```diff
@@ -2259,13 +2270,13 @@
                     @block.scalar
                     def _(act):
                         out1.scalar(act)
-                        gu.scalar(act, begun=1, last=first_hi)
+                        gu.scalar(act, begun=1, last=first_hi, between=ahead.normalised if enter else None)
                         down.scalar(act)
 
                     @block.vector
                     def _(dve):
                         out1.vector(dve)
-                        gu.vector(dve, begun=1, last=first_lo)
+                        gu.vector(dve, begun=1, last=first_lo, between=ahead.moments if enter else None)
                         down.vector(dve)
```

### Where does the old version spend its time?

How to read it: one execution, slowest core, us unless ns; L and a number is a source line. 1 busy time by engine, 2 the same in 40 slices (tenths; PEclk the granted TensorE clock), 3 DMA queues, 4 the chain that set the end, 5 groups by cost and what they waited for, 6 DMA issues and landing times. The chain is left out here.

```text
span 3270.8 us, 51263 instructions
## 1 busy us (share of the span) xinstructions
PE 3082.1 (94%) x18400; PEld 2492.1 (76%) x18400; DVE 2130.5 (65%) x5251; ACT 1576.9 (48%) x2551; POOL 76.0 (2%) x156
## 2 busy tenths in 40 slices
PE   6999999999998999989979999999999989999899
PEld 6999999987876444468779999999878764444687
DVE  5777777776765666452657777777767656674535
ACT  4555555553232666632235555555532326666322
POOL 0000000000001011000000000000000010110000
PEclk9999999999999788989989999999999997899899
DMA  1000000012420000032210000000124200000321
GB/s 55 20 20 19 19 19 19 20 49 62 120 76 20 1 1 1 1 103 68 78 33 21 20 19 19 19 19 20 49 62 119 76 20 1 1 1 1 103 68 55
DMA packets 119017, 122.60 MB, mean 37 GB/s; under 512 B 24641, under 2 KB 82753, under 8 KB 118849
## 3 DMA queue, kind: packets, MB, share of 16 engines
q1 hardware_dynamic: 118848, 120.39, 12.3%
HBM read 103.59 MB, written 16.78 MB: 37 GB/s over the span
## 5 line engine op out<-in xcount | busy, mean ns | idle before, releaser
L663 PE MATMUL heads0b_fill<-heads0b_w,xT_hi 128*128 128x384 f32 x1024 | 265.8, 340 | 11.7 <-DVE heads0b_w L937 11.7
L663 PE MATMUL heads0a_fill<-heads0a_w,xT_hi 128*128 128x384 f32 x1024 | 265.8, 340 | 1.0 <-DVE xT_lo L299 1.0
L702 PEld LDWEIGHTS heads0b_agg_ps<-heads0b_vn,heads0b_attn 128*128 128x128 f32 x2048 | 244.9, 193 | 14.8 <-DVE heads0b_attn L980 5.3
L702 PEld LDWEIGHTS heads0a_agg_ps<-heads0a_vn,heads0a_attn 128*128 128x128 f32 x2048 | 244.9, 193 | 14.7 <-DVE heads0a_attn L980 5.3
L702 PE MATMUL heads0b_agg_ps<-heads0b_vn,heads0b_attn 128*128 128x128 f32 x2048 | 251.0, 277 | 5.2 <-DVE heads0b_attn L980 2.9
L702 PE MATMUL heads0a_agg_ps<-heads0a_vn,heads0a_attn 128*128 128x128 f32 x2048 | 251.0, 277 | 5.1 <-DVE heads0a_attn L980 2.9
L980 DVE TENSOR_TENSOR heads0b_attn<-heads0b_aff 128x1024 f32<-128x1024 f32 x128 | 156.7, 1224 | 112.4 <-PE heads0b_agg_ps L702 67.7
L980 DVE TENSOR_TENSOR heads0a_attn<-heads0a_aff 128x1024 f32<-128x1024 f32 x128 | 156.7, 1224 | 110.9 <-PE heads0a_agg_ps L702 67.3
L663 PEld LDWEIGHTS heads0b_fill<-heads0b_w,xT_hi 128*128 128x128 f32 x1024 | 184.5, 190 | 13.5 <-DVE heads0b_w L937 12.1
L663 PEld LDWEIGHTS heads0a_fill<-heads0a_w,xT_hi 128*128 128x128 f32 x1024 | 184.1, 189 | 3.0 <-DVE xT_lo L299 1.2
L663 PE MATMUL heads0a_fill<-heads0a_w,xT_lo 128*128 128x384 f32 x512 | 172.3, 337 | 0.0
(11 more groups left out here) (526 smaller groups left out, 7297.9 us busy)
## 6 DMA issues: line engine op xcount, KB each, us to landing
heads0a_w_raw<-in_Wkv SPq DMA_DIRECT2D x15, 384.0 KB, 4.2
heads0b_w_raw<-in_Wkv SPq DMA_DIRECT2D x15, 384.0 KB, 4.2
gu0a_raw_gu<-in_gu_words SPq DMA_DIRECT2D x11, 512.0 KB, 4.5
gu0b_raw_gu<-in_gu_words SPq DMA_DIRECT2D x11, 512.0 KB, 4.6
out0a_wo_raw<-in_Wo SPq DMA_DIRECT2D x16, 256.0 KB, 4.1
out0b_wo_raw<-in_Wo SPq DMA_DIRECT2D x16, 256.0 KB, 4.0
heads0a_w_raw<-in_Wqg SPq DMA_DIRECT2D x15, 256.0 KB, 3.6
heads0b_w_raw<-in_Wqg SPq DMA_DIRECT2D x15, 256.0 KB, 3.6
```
***
| THE TASK |
Return all of the entries exactly as written.

| THE ANSWER |
```diff
@@ -2259,13 +2270,13 @@
                     @block.scalar
                     def _(act):
                         out1.scalar(act)
-                        gu.scalar(act, begun=1, last=first_hi)
+                        gu.scalar(act, begun=1, last=first_hi, between=ahead.normalised if enter else None)
                         down.scalar(act)
 
                     @block.vector
                     def _(dve):
                         out1.vector(dve)
-                        gu.vector(dve, begun=1, last=first_lo)
+                        gu.vector(dve, begun=1, last=first_lo, between=ahead.moments if enter else None)
                         down.vector(dve)
```

### Where does the old version spend its time?

How to read it: one execution, slowest core, us unless ns; L and a number is a source line. 1 busy time by engine, 2 the same in 40 slices (tenths; PEclk the granted TensorE clock), 3 DMA queues, 4 the chain that set the end, 5 groups by cost and what they waited for, 6 DMA issues and landing times. The chain is left out here.

```text
span 3270.8 us, 51263 instructions
## 1 busy us (share of the span) xinstructions
PE 3082.1 (94%) x18400; PEld 2492.1 (76%) x18400; DVE 2130.5 (65%) x5251; ACT 1576.9 (48%) x2551; POOL 76.0 (2%) x156
## 2 busy tenths in 40 slices
PE   6999999999998999989979999999999989999899
PEld 6999999987876444468779999999878764444687
DVE  5777777776765666452657777777767656674535
ACT  4555555553232666632235555555532326666322
POOL 0000000000001011000000000000000010110000
PEclk9999999999999788989989999999999997899899
DMA  1000000012420000032210000000124200000321
GB/s 55 20 20 19 19 19 19 20 49 62 120 76 20 1 1 1 1 103 68 78 33 21 20 19 19 19 19 20 49 62 119 76 20 1 1 1 1 103 68 55
DMA packets 119017, 122.60 MB, mean 37 GB/s; under 512 B 24641, under 2 KB 82753, under 8 KB 118849
## 3 DMA queue, kind: packets, MB, share of 16 engines
q1 hardware_dynamic: 118848, 120.39, 12.3%
HBM read 103.59 MB, written 16.78 MB: 37 GB/s over the span
## 5 line engine op out<-in xcount | busy, mean ns | idle before, releaser
L663 PE MATMUL heads0b_fill<-heads0b_w,xT_hi 128*128 128x384 f32 x1024 | 265.8, 340 | 11.7 <-DVE heads0b_w L937 11.7
L663 PE MATMUL heads0a_fill<-heads0a_w,xT_hi 128*128 128x384 f32 x1024 | 265.8, 340 | 1.0 <-DVE xT_lo L299 1.0
L702 PEld LDWEIGHTS heads0b_agg_ps<-heads0b_vn,heads0b_attn 128*128 128x128 f32 x2048 | 244.9, 193 | 14.8 <-DVE heads0b_attn L980 5.3
L702 PEld LDWEIGHTS heads0a_agg_ps<-heads0a_vn,heads0a_attn 128*128 128x128 f32 x2048 | 244.9, 193 | 14.7 <-DVE heads0a_attn L980 5.3
L702 PE MATMUL heads0b_agg_ps<-heads0b_vn,heads0b_attn 128*128 128x128 f32 x2048 | 251.0, 277 | 5.2 <-DVE heads0b_attn L980 2.9
L702 PE MATMUL heads0a_agg_ps<-heads0a_vn,heads0a_attn 128*128 128x128 f32 x2048 | 251.0, 277 | 5.1 <-DVE heads0a_attn L980 2.9
L980 DVE TENSOR_TENSOR heads0b_attn<-heads0b_aff 128x1024 f32<-128x1024 f32 x128 | 156.7, 1224 | 112.4 <-PE heads0b_agg_ps L702 67.7
L980 DVE TENSOR_TENSOR heads0a_attn<-heads0a_aff 128x1024 f32<-128x1024 f32 x128 | 156.7, 1224 | 110.9 <-PE heads0a_agg_ps L702 67.3
L663 PEld LDWEIGHTS heads0b_fill<-heads0b_w,xT_hi 128*128 128x128 f32 x1024 | 184.5, 190 | 13.5 <-DVE heads0b_w L937 12.1
L663 PEld LDWEIGHTS heads0a_fill<-heads0a_w,xT_hi 128*128 128x128 f32 x1024 | 184.1, 189 | 3.0 <-DVE xT_lo L299 1.2
L663 PE MATMUL heads0a_fill<-heads0a_w,xT_lo 128*128 128x384 f32 x512 | 172.3, 337 | 0.0
(11 more groups left out here) (526 smaller groups left out, 7297.9 us busy)
## 6 DMA issues: line engine op xcount, KB each, us to landing
heads0a_w_raw<-in_Wkv SPq DMA_DIRECT2D x15, 384.0 KB, 4.2
heads0b_w_raw<-in_Wkv SPq DMA_DIRECT2D x15, 384.0 KB, 4.2
gu0a_raw_gu<-in_gu_words SPq DMA_DIRECT2D x11, 512.0 KB, 4.5
gu0b_raw_gu<-in_gu_words SPq DMA_DIRECT2D x11, 512.0 KB, 4.6
out0a_wo_raw<-in_Wo SPq DMA_DIRECT2D x16, 256.0 KB, 4.1
out0b_wo_raw<-in_Wo SPq DMA_DIRECT2D x16, 256.0 KB, 4.0
heads0a_w_raw<-in_Wqg SPq DMA_DIRECT2D x15, 256.0 KB, 3.6
heads0b_w_raw<-in_Wqg SPq DMA_DIRECT2D x15, 256.0 KB, 3.6
```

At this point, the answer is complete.